Im kleinen Hügelort Seclì, im adriatischen Hinterland Apuliens, bringt der Spätsommer die Rückkehr eines der charakteristischsten Gastronomiefestivals der Region. Die Sagra te la Carne te Cavaddhru feiert Pferdefleisch—eine Delikatesse, die tief in der lokalen ländlichen Kultur verwurzelt ist—begleitet von Live-Volksmusik und einer Atmosphäre, die Generationen verbindet. In ihrer 26. Ausgabe verwandelt die Sagra den zentralen Dorfplatz in einen Treffpunkt, wo Einheimische und neugierige Reisende unter Lichterketten an langen gemeinsamen Tischen zusammensitzen.
Der Geschmack Bäuerlicher Erinnerung
Pferdefleisch nimmt einen besonderen Platz im kulinarischen Gedächtnis Südapuliens ein, besonders in kleinen Dörfern des Hinterlandes wie Seclì, wo pastorale Traditionen noch lebendig sind. Auf der Sagra finden Sie gegrillte Stücke, die mit Einfachheit serviert werden—ein Faden lokales natives Olivenöl extra, eine Zitronenspalte, vielleicht eine Handvoll wilder Rucola. Das Fleisch ist mager, intensiv im Geschmack, zubereitet von lokalen Freiwilligen, die seit Jahrzehnten die Grills betreuen.
Die Sagra ist eine Lektion in Geselligkeit: Die Portionen sind großzügig, der Wein fließt frei aus den örtlichen Kellereien, und Fremde kommen ins Gespräch über geteilte Gerichte. Es ist das Gegenmittel zur polierten Gastronomie—roh, gemeinschaftlich, stolz lokal.
Die Musik, die den Platz Belebt
Die 26. Ausgabe präsentiert Protagonisten der apulischen Folkszene. Scazzacatarante und Yuri e i Briganti di Terra d'Otranto bringen die hypnotischen Rhythmen der Pizzica und Taranta, während DJ Carrino zwischen den Live-Sets für Energie sorgt. Die Musik ist kein Hintergrund—sie ist der Herzschlag des Abends, der Tänzer jeden Alters in Kreise zieht, die sich spontan um den Platz bilden.
Um Mitternacht löst sich die Grenze zwischen Künstler und Publikum vollständig auf. Sie werden Großmütter sehen, die Zwanzigjährigen die komplizierten Schritte traditioneller Tänze beibringen, und der gesamte Platz wird zu einem lebendigen Archiv lokaler Kultur.
Praktische Tipps für das Festival-Erlebnis
Die Sagra findet normalerweise vom frühen Abend bis spät in die Nacht statt, wobei die Grills bei Sonnenuntergang entzündet werden. Kommen Sie vor 20 Uhr, wenn Sie einen Platz an den gemeinsamen Tischen wollen—ab 21 Uhr ist der Platz gedrängt voll.
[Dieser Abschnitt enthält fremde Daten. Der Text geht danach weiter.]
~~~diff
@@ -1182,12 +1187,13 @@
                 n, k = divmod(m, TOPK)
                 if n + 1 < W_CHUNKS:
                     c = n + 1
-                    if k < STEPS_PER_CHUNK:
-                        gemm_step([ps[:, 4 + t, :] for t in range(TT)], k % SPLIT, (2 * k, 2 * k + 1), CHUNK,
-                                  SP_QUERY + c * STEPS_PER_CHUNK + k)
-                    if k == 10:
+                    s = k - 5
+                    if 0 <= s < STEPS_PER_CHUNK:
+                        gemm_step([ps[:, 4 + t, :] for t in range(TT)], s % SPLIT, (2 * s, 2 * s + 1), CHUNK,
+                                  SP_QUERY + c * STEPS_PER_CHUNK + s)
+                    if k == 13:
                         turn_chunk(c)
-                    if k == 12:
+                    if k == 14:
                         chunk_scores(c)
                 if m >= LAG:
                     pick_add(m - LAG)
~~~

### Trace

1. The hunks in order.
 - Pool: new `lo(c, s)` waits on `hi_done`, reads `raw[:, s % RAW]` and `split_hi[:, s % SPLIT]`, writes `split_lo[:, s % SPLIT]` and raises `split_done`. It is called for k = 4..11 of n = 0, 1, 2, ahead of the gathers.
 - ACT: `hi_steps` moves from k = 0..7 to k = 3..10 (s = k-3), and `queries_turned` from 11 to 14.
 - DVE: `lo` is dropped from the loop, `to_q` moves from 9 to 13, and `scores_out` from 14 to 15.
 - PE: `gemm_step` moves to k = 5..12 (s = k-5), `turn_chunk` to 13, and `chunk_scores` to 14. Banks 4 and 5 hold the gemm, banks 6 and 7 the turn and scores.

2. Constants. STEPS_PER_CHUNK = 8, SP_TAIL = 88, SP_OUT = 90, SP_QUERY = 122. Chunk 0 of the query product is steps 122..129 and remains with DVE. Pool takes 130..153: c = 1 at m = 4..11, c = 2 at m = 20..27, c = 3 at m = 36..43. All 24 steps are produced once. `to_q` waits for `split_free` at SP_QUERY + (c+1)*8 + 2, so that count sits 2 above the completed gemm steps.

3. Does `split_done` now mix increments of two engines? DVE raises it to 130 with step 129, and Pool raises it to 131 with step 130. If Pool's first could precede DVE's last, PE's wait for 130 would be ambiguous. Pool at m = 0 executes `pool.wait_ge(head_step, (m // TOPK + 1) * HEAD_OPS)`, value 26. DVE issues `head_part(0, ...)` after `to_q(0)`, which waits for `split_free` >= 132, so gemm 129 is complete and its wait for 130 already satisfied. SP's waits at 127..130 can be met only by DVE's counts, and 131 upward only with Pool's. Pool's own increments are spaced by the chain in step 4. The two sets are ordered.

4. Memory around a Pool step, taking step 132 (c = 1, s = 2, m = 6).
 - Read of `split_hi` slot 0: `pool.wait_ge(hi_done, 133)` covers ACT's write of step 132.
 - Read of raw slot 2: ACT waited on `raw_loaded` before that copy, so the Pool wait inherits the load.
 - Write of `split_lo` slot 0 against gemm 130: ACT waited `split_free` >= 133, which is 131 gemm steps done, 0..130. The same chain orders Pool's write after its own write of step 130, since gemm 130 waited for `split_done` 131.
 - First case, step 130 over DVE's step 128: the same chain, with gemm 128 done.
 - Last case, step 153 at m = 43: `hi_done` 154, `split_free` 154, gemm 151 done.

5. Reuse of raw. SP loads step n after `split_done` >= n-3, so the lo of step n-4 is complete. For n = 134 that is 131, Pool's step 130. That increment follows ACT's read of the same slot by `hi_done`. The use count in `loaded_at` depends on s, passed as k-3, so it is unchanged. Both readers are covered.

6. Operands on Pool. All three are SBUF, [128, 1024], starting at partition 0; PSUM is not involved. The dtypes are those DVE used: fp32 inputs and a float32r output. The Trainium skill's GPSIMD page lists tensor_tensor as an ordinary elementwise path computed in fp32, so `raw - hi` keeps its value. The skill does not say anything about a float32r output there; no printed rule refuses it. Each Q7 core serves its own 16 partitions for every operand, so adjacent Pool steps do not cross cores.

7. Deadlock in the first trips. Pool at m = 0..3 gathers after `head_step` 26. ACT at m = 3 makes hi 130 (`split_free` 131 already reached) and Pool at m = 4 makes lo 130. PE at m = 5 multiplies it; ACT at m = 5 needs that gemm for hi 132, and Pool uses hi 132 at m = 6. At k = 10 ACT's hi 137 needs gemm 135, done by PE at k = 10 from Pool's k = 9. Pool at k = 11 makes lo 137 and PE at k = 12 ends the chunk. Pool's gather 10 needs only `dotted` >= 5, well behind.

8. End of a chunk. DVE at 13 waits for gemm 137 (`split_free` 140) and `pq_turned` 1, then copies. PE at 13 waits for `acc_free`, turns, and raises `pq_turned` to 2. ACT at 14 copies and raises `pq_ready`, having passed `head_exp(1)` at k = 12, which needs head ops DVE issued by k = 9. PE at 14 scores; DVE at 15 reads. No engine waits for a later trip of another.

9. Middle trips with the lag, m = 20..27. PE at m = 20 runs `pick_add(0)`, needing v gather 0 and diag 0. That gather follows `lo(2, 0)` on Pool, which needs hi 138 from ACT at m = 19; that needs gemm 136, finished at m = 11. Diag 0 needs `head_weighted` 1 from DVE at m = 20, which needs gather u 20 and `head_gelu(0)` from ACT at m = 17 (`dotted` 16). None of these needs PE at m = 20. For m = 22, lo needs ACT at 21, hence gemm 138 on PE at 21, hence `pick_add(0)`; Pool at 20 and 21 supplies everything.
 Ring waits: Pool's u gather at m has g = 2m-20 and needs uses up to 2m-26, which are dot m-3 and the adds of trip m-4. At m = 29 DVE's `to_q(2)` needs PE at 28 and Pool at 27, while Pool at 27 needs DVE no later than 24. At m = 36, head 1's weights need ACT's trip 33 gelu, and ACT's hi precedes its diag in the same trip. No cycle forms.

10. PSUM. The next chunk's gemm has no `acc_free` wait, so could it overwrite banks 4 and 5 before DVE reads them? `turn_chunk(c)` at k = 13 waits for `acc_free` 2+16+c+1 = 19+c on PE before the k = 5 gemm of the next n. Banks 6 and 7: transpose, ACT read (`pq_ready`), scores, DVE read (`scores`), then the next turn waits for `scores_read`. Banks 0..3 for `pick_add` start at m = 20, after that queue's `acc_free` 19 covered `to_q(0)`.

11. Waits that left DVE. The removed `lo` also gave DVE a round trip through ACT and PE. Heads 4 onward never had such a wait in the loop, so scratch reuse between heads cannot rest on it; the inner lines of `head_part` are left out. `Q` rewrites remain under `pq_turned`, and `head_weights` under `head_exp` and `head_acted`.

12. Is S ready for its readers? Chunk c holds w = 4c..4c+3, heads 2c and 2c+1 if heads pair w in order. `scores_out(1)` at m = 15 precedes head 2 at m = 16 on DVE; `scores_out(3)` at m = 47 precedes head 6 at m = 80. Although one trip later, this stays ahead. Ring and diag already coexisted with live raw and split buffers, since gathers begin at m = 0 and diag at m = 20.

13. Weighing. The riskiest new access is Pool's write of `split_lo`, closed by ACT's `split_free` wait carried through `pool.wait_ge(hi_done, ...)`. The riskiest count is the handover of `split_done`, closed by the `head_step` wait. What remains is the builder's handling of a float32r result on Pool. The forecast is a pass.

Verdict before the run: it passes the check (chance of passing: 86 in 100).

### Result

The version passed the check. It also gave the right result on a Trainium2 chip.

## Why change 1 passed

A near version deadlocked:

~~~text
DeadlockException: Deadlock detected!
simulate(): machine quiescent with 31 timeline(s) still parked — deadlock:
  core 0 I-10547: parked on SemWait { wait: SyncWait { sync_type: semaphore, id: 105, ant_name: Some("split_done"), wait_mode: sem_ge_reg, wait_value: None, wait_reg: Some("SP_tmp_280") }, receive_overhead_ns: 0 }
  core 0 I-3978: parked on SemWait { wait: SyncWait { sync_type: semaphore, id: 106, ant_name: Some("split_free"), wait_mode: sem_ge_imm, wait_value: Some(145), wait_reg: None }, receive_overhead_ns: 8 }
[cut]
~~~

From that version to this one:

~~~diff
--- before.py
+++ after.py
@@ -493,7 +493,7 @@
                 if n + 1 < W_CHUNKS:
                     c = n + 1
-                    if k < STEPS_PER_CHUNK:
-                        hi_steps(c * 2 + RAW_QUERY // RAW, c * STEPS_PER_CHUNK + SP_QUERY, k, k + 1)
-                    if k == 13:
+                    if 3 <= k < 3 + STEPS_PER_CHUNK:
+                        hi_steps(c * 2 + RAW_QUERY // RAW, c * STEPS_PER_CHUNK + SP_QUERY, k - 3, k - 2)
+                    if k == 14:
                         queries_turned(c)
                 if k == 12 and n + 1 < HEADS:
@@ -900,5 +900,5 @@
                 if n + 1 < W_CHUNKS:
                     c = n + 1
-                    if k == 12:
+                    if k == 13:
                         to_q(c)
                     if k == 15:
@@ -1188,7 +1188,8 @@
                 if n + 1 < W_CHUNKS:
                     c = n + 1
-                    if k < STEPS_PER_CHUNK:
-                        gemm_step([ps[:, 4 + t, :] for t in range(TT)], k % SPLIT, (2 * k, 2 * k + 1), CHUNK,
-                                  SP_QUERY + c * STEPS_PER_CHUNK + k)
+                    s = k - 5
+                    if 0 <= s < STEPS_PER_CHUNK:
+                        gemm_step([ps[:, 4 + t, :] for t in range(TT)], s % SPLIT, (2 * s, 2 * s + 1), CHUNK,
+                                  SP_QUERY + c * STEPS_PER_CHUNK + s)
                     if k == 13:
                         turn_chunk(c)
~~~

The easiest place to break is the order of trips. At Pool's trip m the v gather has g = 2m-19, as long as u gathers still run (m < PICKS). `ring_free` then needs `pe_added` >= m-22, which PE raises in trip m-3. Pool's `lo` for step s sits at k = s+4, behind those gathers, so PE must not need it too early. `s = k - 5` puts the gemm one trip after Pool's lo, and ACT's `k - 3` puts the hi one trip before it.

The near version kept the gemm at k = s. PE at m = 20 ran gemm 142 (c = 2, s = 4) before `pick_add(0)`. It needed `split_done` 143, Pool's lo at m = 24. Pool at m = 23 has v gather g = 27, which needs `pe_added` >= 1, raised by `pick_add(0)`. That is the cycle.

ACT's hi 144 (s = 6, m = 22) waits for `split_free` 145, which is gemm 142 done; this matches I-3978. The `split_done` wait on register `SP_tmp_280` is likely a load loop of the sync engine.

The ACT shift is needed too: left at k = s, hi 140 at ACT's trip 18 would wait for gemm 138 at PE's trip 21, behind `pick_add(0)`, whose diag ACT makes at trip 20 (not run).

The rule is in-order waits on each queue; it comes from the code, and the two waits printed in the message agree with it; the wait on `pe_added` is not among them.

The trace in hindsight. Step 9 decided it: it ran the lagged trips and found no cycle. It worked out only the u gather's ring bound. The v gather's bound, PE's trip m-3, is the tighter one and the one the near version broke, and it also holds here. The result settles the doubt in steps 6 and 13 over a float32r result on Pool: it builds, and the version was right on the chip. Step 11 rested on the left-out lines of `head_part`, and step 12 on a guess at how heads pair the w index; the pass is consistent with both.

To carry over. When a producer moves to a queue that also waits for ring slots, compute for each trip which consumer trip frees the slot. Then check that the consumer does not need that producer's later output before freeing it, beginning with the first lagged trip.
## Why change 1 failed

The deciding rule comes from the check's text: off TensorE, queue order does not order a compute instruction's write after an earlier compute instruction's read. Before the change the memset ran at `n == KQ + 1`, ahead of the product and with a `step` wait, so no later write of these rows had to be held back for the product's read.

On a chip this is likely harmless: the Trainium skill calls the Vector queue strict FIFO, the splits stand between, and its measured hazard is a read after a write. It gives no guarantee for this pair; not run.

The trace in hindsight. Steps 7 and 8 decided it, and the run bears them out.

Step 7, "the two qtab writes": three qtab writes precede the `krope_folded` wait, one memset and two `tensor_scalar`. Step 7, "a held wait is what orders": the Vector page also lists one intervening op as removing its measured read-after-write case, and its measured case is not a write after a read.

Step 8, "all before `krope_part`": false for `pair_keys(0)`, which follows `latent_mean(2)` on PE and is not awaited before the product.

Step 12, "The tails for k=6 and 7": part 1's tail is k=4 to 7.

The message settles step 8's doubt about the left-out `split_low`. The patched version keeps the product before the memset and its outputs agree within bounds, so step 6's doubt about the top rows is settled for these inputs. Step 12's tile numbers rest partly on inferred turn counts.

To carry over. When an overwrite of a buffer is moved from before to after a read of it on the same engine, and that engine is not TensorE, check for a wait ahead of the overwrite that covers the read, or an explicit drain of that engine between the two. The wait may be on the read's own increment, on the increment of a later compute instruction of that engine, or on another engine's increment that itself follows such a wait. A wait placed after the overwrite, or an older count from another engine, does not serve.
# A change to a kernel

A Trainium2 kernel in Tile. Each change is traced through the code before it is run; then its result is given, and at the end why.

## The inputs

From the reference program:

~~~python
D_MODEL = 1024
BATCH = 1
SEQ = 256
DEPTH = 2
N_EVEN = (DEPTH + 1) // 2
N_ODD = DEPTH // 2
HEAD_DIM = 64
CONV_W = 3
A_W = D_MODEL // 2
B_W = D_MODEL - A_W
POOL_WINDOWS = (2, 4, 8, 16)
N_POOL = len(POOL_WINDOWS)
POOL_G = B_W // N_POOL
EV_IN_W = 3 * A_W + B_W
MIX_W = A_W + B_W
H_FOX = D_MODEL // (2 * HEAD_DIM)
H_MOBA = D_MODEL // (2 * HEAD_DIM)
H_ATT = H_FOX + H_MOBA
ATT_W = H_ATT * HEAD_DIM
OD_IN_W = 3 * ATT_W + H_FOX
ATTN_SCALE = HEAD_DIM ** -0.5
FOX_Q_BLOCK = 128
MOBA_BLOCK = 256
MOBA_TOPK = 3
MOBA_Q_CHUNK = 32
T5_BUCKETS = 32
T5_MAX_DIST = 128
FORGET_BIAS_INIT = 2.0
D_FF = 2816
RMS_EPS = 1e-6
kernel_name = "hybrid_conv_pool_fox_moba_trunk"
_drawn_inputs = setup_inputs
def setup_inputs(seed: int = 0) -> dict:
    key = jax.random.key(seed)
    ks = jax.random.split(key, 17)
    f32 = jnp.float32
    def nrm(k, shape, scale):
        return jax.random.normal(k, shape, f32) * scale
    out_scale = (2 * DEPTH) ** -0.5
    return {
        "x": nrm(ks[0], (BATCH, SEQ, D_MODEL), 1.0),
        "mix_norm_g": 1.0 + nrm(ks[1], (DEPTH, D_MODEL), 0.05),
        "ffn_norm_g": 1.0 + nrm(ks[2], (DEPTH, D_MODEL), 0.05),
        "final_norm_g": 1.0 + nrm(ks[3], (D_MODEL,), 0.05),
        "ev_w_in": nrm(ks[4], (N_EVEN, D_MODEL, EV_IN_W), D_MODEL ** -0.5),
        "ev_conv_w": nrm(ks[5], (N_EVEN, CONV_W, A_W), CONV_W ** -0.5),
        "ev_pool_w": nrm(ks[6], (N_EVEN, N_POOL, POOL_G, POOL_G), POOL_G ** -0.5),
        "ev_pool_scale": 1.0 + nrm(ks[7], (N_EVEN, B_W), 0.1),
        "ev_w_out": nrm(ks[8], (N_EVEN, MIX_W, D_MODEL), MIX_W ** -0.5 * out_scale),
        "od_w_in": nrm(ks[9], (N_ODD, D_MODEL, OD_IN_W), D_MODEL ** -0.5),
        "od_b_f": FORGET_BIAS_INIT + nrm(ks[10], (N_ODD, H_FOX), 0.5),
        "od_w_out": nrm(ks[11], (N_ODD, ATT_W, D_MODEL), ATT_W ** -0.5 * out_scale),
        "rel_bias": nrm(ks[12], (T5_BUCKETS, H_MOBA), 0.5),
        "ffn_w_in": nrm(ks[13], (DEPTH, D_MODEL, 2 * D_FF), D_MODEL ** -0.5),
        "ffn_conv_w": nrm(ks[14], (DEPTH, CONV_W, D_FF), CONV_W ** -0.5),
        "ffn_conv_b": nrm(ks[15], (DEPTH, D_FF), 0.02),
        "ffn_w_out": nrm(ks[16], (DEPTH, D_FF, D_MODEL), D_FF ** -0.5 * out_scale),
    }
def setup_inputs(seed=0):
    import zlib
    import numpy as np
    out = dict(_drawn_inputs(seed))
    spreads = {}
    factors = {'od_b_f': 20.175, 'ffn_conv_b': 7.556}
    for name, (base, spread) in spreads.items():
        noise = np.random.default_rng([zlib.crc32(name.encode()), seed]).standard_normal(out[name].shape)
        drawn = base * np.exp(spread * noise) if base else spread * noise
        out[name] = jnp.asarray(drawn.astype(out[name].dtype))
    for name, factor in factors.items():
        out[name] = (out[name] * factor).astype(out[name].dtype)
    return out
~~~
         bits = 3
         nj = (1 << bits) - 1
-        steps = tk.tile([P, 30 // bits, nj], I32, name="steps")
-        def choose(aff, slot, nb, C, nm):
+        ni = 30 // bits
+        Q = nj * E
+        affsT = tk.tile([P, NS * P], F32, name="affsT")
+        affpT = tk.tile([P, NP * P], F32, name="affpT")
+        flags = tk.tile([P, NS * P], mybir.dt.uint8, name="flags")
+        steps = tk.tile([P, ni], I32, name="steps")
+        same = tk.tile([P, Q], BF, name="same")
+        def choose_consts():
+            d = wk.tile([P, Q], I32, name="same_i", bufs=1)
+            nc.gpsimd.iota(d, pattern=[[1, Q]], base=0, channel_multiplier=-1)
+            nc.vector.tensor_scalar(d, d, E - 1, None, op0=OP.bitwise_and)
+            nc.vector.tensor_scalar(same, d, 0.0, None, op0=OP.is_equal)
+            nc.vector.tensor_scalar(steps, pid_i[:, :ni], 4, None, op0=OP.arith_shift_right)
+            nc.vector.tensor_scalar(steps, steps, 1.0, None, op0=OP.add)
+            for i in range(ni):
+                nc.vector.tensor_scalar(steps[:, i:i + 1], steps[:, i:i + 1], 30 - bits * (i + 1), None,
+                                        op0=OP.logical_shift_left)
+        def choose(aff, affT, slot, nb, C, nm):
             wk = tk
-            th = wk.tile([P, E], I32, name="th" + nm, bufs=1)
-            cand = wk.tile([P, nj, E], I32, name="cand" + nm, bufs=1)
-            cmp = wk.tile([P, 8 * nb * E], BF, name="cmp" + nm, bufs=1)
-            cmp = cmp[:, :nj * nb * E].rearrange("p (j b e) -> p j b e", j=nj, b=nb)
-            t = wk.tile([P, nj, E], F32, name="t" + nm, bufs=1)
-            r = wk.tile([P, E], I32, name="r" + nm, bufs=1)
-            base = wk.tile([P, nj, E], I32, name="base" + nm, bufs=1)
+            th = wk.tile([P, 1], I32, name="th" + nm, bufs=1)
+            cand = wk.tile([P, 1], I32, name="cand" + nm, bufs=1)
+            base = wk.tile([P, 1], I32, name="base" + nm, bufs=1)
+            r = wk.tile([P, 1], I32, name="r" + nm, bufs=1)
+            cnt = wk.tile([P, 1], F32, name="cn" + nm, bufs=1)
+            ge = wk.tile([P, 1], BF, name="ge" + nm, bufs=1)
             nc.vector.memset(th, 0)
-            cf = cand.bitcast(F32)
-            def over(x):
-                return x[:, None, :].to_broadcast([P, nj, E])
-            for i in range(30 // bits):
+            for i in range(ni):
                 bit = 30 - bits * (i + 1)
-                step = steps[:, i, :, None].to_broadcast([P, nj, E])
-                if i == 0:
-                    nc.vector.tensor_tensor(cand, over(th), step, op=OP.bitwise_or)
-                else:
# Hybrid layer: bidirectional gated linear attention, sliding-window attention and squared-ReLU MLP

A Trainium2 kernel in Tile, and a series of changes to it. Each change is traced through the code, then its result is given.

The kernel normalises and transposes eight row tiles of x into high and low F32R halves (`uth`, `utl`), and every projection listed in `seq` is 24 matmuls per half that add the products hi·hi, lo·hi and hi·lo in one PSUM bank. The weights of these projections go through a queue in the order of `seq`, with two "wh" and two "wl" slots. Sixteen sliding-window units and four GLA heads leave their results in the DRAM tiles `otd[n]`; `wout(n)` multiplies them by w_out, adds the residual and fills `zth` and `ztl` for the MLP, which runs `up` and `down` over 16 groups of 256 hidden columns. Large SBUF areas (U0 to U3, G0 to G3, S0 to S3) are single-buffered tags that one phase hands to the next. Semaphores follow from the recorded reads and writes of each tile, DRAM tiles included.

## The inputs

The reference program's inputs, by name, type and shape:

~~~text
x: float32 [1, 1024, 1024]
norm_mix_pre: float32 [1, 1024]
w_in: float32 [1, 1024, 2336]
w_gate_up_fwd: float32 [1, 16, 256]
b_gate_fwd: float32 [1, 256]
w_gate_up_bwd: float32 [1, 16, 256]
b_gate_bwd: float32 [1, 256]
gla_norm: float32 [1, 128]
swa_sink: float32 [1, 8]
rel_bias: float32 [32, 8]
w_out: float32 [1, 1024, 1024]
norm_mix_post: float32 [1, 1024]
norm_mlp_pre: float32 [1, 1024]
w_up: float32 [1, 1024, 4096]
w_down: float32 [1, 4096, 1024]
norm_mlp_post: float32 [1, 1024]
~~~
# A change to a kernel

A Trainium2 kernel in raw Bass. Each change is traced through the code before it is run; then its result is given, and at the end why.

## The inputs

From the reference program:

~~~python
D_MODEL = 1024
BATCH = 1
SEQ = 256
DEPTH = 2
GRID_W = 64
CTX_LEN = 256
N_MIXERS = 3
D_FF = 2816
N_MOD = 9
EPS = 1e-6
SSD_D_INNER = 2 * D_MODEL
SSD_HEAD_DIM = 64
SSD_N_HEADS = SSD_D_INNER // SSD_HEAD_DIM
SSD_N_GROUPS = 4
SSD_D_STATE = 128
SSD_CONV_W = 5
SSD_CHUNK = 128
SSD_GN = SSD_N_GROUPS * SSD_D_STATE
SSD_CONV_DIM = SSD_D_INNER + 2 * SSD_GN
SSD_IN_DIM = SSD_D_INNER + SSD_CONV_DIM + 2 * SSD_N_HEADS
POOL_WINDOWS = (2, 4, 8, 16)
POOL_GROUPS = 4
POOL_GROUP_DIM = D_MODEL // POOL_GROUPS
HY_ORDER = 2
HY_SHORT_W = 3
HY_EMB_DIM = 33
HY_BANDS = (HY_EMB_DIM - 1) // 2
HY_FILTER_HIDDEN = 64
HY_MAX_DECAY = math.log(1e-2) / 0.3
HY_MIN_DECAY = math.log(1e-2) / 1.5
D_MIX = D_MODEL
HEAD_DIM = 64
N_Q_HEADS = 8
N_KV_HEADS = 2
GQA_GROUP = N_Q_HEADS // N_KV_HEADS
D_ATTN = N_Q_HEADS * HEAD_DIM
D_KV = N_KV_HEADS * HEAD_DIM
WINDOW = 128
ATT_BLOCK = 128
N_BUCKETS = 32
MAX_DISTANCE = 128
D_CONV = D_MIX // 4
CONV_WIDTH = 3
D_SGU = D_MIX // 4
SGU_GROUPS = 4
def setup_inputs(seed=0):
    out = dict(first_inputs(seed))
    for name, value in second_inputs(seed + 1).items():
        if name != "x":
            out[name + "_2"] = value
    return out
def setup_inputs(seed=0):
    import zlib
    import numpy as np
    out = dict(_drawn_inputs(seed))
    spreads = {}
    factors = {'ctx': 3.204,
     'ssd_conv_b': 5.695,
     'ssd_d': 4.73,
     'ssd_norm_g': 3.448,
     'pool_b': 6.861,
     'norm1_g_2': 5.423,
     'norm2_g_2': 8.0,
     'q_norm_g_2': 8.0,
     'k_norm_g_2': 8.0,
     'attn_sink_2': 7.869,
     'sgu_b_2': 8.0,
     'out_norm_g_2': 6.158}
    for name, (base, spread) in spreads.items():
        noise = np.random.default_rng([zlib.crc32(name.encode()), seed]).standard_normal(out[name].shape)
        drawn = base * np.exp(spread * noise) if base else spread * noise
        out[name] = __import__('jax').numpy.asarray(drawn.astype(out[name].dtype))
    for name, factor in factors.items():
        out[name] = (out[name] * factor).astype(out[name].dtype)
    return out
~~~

Bringen Sie Bargeld mit, da viele Stände keine Karten akzeptieren, und kommen Sie hungrig: Die Portionen sind zum Schlemmen gedacht, nicht zum Probieren.
- Kleiden Sie sich leger—es ist eine Open-Air-Veranstaltung mit Rauch von den Grills und begeistertem Tanzen
- Parken Sie am Ortsrand und gehen Sie zu Fuß ins Zentrum; Seclìs historischer Kern ist kompakt und die Parkplätze füllen sich schnell
- Probieren Sie die lokalen Weine—viele werden direkt aus den Kellern der Erzeuger eingeschenkt
- Bleiben Sie für die Live-Musik—die Folk-Performances sind genauso essenziell wie das Essen
- Kombinieren Sie mit einem Tagesbesuch in Nardò oder an der Küste von Porto Cesareo, nur 15 Minuten entfernt
Jenseits des Festplatzes
Seclì lässt sich in einer Stunde erkunden: ein stilles Labyrinth aus weiß getünchten Gassen, barocken Portalen und älteren Menschen, die sich noch bei Einbruch der Dämmerung auf den Türschwellen treffen. Das Dorf liegt im Herzen der Neretina-Ebene, umgeben von Olivenhainen und Weinbergen, die sich in Richtung Ionisches Meer erstrecken. Nach der Sagra empfiehlt sich ein Vormittag an den Stränden von Torre Lapillo oder ein Spaziergang durch das historische Zentrum von Nardò, wo der goldene Lecceser Stein in der Nachmittagssonne leuchtet.